Action item: Write only the number of lines in the data that contain the word "spreads".

Collected data:
--- START ---
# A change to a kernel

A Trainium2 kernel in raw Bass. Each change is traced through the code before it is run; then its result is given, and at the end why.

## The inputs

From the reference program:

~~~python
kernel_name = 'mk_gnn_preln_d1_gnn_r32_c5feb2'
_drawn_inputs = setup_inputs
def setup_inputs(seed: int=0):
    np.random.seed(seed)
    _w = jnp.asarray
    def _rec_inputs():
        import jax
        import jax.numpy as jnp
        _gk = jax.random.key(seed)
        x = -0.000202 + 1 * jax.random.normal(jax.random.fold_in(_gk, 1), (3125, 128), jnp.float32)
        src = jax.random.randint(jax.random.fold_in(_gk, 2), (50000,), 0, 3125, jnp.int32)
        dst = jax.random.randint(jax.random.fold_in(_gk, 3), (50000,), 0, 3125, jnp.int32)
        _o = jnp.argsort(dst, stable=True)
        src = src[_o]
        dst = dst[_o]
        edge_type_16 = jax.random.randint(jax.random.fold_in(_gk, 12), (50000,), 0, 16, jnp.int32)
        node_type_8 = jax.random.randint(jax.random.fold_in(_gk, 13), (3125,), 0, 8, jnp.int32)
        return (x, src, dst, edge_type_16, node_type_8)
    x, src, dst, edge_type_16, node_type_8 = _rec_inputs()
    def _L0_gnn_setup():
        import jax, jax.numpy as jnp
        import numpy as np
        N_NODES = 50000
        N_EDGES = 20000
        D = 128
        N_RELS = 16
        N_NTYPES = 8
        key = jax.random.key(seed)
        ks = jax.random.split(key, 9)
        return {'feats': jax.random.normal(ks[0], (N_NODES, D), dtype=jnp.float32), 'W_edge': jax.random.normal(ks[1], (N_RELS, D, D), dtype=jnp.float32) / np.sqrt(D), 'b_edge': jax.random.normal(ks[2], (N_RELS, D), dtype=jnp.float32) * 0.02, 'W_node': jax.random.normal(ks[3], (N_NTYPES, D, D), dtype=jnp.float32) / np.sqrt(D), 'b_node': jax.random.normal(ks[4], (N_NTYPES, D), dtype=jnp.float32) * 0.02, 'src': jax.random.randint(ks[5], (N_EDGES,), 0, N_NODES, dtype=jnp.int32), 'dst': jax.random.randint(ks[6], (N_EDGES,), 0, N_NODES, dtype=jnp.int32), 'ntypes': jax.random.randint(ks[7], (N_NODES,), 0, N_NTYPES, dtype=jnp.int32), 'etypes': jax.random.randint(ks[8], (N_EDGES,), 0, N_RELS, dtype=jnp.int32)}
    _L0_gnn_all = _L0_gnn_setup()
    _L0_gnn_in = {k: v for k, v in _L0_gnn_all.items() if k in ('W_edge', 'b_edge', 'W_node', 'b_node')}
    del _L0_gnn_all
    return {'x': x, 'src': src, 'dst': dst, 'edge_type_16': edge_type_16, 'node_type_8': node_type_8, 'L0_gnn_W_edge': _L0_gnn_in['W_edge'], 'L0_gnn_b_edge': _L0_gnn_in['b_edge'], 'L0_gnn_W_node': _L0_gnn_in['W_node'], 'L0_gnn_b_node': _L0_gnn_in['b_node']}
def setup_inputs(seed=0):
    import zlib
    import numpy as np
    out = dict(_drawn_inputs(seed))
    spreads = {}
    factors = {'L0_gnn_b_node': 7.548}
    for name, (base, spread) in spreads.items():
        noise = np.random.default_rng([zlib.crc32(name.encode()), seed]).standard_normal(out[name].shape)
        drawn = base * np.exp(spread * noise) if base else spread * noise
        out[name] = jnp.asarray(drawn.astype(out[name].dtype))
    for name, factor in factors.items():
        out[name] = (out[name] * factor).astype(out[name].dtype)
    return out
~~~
--- END ---
Your response: 2